Banyak maksud dari ziarah tersebut, bisa karena memang ingin berziarah dan
mendoakan orang-orang yang dikuburkan disana, meminta restu ketika hendak
mengadakan kegiatan besar seperti hajatan, hingga maksud yang dianggap tidak
baik menurut agama. Situs Astana Pakungwati menjadi salah satu situs penting
karena ia merupakan bukti sejarah dari proses penyebaran agama Islam di
Cirebon, khusunya Cirebon Barat Daya. Tempat tersebut dikelola oleh masyarakat
setempat serta orang-orang yang dengan ikhlas menjaga dan merawat tempat
tersebut dengan alasan melestarikan sejarah. Sedikitnya perhatian dari Pemerintah
setempat sehingga masyarakat sendiri yang harus merawat dan menjaganya.
Manfaat adanya
situs Astana Pakungwati bagi masyarakat sekitar
Adanya sebuah situs sejarah di lingkungan
masyarakat memiliki manfaat bagi masayarakat yang tinggal di sekitar situs
sejarah tersebut, beberapa manfaaat itu diantaranya:
1.
Masyarakat
mengetahui bagaimana desa mereka dahulu dibuat oleh para tokoh penting dan
berpengaruh pada masanya.
2.
Masyarakat
mengetahui bagaimana budaya yang mereka miliki dan agama Islam yang mereka
yakini dapat berkembang di derahnya.
3.
Masyarakat
mengetahui bagaimana perjuangan para tokoh terdahulu dalam memberikan
pencerahan kepada daerahnya, terutama dari segi agama.
4.
Dengan
adanya situs bersejarah tersebut, masyarakat mengetahui bagaimana hubungan satu
desa dengan desa lainnya, atau bahkan satu daerah dengan daerah lainnya
5.
Menjadikan
masyarakat lebih menghargai sejarah peninggalan masa lalu.
6.
Masyarakat
memiliki rasa peduli terhadap situs sejarah tersebut dan karenanya timbul rasa
ingin menjaga dan merawat situs sejarah tersebut.
7.
Masyarakat
menghargai perjuangan dan jasa para tokoh yang telah menyebarkan agama Islam
disana dan memberikan pencerahan mengenai agama Islam.
8.
Menjadikan
desa tersebut lebih dikenal masyarakat luas karena adanya situs sejarah
tersebut.
Hubungan Astana
Pakungwati dengan tempat-tempat di sekitarnya
Selain
situs Astana Pakungwati, desa Waru tersebut juga memiliki sebuah situs yang
masih ada kaitannya dengan situs Astana Pakungwati, yaitu Balong Waru (kolam di
desa Waru). Balong Waru tersebut dahulu digunakan sebagai tempat pemandian Nyi
Mas Pakungwati di luar Astana, sekaligus sebagai taman bagi beliau di luar
Astana Pakungwati. Kolam tersebut berada di sebelah Tenggara Astana Pakungwati,
dengan jarak sekitr 2-3 km dari Astana Pakungwati. Kolam tersebut tidak pernah kekeringan
ataupun kehabisan air, air dalam kolam tersebut masih terus ada dan mengalir
dari dulu hingga sekarang. Kolam tersebut juga masih memiliki bentuk asli
seperti pada saat dibuat pertama kali oleh Nyi Mas Pakungwati, tidak ada
perubahan yang signifikan, hanya ada tambahan bangunan rumah kecil di samping
kolam tersebut sebagai tempat tinggal kuncen yang menjaga tempat tersebut.

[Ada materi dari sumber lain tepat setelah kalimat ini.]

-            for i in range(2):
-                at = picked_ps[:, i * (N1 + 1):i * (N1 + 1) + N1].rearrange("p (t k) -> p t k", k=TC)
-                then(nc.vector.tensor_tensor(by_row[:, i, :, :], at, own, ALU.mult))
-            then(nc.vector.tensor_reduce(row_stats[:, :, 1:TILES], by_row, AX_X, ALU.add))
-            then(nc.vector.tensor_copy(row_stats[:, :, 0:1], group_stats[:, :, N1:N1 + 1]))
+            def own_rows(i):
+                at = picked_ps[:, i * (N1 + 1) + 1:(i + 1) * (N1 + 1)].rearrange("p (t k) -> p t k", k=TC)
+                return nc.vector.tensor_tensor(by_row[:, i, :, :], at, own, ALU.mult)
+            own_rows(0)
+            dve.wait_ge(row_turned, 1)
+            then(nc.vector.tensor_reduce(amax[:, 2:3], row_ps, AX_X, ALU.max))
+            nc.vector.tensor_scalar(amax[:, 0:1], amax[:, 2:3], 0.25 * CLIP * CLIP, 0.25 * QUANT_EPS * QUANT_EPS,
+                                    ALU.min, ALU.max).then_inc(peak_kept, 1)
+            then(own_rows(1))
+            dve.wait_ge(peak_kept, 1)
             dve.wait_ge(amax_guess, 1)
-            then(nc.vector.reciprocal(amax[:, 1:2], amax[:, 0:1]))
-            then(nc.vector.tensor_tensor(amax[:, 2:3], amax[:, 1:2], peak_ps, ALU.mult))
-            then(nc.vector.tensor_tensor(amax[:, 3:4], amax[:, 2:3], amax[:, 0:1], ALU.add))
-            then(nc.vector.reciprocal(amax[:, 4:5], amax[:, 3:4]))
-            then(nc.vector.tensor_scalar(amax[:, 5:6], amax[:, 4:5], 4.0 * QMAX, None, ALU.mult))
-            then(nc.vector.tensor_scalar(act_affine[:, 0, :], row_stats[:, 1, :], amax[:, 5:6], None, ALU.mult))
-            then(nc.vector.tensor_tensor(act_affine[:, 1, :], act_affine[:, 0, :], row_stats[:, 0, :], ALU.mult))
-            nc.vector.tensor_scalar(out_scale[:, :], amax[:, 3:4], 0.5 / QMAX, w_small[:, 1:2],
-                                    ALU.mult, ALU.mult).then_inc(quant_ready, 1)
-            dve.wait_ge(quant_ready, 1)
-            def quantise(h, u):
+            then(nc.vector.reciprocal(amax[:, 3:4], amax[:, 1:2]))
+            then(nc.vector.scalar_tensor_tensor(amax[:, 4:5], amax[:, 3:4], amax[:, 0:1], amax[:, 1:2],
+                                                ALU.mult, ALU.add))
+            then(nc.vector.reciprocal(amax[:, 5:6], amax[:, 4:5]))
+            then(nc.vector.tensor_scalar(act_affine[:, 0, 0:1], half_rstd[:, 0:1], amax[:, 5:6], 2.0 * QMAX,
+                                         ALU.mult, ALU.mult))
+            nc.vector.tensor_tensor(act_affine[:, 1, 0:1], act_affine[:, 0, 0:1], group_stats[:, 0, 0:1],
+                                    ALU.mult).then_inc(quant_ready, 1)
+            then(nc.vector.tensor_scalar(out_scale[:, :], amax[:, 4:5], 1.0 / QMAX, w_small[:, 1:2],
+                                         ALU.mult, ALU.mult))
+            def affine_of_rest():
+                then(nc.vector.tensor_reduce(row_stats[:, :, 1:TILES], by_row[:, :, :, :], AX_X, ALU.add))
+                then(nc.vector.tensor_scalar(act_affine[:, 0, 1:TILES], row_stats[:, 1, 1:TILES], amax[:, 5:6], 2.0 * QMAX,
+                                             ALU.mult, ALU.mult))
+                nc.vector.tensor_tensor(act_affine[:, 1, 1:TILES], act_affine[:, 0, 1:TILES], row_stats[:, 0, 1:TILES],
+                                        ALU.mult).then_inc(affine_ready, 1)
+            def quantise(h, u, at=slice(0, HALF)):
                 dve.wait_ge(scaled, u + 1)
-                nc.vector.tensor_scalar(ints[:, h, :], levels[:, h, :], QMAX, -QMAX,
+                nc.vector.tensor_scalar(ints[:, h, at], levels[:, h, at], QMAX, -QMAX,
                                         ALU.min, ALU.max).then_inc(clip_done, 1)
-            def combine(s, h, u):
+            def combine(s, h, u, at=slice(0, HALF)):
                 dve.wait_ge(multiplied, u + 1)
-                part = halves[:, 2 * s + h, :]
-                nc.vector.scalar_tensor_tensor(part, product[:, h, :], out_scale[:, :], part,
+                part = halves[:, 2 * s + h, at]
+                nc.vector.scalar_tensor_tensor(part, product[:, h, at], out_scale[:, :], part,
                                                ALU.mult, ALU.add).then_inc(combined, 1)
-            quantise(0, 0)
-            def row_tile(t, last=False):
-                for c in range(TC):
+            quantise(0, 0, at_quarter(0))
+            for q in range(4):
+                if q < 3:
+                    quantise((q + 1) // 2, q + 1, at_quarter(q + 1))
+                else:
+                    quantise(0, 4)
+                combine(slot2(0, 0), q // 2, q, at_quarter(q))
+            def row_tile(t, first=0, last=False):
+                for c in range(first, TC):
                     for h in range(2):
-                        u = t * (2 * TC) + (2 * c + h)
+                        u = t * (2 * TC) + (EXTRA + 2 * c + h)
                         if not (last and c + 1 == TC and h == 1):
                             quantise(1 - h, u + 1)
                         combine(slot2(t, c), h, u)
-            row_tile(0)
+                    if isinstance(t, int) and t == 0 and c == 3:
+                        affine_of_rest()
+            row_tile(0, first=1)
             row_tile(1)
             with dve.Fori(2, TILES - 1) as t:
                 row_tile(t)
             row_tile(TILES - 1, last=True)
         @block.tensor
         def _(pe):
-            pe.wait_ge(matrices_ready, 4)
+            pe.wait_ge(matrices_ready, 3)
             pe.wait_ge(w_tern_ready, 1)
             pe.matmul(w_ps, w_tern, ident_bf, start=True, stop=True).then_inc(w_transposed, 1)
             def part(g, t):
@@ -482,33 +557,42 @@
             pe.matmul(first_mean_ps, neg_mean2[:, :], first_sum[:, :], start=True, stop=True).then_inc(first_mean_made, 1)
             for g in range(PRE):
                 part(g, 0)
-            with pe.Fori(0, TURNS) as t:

Kompleks Astana Pakungwati berlokasi di
tengah-tengah dan jauh dari keramaian. Kompleks makam Astana Pakungwati
tersebut dikelilingi oleh makam-makam yang dahulu dijadikan sebagai pos-pos
pengamanan dan penjagaan bagi Nyi Mas Pakungwati, mengingat Nyi Mas Pakungwati
merupakan seorang wanita dan dalam melakukan perjalanannya tersebut beliau
tidak ditemani oleh suamainya, Sunan Gunung Jati. Setiap pos-pos tersebut
dijaga oleh pengawal-pengawal beliau. Di sebelah Selatan terdapat makam buyut
Sikuta, pengawal yang menjaganya adalah Sangga Buana (pengawal yang diutus dari
Banten). Di sebelah Utara terdapat makam buyut Jumprit, pengawal yang
menjaganya adalah Ki Jumprit. Di sebelah Barat terdapat makam buyut Muasal,
pengawal yang menjaganya adalah Ki Muasal. Dan di sebelah Timur terdapat makam
buyut Sarabad, pengawal yang menjaganya adalah Ki Sarabad.

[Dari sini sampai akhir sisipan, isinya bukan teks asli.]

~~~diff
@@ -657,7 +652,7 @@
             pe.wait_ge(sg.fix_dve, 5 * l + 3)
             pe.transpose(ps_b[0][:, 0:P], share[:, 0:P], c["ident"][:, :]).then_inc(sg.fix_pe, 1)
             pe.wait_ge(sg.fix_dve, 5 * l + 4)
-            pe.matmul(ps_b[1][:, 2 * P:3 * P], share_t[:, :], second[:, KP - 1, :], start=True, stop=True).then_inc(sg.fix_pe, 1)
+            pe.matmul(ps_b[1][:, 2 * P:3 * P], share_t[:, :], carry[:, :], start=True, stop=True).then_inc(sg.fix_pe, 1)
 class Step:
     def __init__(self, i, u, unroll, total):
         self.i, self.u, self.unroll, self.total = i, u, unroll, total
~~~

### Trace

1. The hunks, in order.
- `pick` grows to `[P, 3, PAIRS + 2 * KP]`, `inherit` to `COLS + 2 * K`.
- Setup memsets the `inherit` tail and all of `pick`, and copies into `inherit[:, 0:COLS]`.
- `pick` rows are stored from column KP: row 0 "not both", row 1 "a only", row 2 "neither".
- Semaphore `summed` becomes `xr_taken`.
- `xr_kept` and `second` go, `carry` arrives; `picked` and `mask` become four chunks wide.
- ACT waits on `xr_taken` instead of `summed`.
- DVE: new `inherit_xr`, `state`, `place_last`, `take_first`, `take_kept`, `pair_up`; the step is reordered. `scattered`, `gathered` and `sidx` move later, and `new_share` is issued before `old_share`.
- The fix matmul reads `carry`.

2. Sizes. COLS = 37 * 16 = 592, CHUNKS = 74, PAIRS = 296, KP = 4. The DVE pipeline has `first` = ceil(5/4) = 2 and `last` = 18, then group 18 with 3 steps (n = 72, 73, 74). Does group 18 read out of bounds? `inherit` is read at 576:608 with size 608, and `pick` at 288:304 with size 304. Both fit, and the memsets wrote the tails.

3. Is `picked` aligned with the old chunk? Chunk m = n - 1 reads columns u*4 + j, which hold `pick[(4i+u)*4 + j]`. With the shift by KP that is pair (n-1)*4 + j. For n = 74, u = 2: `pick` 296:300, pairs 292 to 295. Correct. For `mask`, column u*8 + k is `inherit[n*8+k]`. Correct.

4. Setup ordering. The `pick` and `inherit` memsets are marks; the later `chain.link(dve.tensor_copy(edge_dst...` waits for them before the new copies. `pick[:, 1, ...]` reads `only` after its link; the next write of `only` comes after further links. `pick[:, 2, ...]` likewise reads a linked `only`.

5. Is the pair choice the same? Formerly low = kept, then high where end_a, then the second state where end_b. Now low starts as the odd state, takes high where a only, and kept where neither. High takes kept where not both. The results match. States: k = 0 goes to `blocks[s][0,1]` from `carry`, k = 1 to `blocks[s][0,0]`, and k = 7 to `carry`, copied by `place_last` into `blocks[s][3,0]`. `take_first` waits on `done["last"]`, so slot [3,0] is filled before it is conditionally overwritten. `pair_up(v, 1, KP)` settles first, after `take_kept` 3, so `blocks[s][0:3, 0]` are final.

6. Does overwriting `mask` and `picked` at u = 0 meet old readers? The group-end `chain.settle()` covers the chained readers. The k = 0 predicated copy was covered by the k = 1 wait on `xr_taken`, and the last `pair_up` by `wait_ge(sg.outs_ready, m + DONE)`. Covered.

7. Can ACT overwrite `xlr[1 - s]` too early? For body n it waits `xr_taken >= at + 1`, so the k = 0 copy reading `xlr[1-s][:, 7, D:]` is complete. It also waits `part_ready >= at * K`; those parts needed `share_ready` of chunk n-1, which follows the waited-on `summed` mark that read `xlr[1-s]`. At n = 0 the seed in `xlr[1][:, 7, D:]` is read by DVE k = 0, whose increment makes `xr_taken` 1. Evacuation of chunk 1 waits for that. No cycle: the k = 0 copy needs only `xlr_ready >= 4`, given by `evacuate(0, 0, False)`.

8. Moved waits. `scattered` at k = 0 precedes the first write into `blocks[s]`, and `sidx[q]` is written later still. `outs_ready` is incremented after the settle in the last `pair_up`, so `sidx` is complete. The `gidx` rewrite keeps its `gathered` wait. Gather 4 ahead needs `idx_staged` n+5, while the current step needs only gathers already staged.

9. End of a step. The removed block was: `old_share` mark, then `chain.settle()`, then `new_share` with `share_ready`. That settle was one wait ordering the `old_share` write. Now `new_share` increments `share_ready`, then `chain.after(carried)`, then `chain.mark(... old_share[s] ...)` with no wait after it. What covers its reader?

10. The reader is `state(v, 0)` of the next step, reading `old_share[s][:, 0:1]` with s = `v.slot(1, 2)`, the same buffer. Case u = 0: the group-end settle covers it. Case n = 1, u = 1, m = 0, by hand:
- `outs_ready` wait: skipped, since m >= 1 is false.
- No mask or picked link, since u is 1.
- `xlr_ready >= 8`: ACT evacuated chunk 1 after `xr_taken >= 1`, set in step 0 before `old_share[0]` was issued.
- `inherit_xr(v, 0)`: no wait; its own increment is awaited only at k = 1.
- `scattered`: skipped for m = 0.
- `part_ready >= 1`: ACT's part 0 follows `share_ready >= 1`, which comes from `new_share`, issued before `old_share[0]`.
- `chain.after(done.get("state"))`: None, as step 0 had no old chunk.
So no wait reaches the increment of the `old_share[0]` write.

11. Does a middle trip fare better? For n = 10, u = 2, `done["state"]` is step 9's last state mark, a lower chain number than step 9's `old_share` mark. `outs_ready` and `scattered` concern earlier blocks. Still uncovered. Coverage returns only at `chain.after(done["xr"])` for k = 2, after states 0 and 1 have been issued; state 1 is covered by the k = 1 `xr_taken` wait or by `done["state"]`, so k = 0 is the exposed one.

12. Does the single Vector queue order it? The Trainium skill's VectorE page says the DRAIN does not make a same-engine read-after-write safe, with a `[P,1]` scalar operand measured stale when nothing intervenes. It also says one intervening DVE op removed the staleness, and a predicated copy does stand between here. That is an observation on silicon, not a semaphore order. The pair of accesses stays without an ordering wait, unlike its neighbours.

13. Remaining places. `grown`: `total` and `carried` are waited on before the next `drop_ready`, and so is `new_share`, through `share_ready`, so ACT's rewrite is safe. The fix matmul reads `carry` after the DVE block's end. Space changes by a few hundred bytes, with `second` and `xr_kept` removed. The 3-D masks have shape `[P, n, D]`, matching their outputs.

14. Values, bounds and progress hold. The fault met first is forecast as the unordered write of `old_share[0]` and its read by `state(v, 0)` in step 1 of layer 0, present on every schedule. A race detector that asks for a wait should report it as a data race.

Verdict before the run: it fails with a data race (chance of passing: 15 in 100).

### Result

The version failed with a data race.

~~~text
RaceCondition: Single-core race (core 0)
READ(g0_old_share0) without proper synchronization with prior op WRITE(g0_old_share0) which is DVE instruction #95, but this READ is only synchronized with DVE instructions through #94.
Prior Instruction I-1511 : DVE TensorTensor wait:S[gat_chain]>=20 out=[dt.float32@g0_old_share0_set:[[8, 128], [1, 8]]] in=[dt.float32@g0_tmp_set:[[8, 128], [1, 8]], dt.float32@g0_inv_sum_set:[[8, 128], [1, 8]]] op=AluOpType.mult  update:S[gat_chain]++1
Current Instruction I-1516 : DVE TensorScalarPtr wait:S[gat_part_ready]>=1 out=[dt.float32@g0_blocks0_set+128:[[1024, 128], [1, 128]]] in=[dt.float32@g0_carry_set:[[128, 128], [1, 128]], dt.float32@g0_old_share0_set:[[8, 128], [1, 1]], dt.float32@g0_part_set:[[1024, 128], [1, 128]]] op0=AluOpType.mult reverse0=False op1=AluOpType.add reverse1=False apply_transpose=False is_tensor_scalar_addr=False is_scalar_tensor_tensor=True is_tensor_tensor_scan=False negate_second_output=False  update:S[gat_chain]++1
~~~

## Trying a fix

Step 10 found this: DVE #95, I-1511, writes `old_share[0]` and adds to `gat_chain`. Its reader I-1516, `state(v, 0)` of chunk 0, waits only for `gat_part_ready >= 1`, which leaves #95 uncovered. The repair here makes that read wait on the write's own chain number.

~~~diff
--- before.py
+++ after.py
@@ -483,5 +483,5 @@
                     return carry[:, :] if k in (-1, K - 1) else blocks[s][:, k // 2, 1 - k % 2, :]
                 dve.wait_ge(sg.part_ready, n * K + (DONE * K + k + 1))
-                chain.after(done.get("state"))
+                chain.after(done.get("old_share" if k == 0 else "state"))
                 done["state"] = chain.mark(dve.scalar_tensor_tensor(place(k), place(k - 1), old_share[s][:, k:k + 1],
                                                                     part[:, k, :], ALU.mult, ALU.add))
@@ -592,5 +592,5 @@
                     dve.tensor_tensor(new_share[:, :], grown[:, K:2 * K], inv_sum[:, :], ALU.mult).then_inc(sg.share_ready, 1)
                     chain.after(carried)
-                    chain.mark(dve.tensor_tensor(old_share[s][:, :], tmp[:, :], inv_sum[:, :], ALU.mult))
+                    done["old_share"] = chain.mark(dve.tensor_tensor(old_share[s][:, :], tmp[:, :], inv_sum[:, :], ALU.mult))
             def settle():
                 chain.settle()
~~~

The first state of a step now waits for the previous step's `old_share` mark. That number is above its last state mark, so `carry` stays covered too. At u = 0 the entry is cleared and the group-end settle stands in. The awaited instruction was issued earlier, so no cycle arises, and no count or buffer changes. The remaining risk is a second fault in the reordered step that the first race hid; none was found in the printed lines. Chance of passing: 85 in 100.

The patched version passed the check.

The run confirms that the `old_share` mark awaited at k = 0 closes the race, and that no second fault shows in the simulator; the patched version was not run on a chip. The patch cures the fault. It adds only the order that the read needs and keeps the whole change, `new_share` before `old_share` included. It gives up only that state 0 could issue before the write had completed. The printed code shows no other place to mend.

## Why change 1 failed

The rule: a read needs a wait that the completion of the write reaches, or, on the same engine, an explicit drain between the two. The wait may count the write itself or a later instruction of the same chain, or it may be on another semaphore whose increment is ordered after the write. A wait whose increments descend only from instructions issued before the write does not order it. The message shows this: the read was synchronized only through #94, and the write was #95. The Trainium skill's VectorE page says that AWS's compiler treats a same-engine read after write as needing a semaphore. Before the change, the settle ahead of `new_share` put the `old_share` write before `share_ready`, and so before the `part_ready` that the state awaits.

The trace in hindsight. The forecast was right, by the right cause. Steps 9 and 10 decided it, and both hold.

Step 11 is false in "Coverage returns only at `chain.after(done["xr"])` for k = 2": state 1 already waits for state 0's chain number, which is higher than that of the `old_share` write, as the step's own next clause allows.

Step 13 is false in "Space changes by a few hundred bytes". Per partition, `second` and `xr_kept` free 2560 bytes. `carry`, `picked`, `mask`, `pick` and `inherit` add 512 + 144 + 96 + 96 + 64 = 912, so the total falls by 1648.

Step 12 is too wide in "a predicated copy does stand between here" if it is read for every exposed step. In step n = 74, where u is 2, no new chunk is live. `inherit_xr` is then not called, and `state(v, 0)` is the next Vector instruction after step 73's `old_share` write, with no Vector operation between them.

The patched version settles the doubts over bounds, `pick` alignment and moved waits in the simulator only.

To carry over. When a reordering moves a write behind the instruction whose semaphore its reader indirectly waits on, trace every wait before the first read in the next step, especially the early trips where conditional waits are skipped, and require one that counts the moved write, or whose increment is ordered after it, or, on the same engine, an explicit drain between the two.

Selain itu juga desa-desa di sekitar desa
Waru tersebut masih memiliki sangkut paut dengan Astana Pakungwati atau Nyi Mas
Pakungwati sendiri. Sangkut paut tersebut dari segi historis dan geografisnya. Seperti
di sebelah Selatan, yaitu desa Warugede blok Kedawung. Kedawung asal katanya
dari kata Keduhung (menyesal), yaitu keduhung atau menyesalnya Nyi Mas
Pakungwati atas rasa cemburunya selama ini. Di sebelah Barat, yaitu desa Kepunduan.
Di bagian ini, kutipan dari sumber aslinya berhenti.